# Task objective
Look through the data below. Collect every line where the word "change" occurs.

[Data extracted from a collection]
[Start of Attachment]
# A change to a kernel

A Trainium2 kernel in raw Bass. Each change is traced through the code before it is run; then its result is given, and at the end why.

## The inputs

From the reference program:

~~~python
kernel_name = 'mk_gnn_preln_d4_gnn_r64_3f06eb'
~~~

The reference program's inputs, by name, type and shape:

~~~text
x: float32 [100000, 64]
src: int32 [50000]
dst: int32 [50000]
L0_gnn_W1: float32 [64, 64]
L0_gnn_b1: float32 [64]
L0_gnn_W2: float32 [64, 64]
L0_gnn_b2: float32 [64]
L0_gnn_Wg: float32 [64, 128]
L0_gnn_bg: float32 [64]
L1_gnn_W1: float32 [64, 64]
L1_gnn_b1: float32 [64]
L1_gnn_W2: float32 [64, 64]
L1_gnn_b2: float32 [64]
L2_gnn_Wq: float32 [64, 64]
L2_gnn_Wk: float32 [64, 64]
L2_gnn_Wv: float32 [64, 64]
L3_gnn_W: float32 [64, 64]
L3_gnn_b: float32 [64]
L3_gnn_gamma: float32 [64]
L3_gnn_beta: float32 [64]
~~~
[End of Attachment]
# Exercise output
# A change to a kernel
A Trainium2 kernel in raw Bass. Each change is traced through the code before it is run; then its result is given, and at the end why.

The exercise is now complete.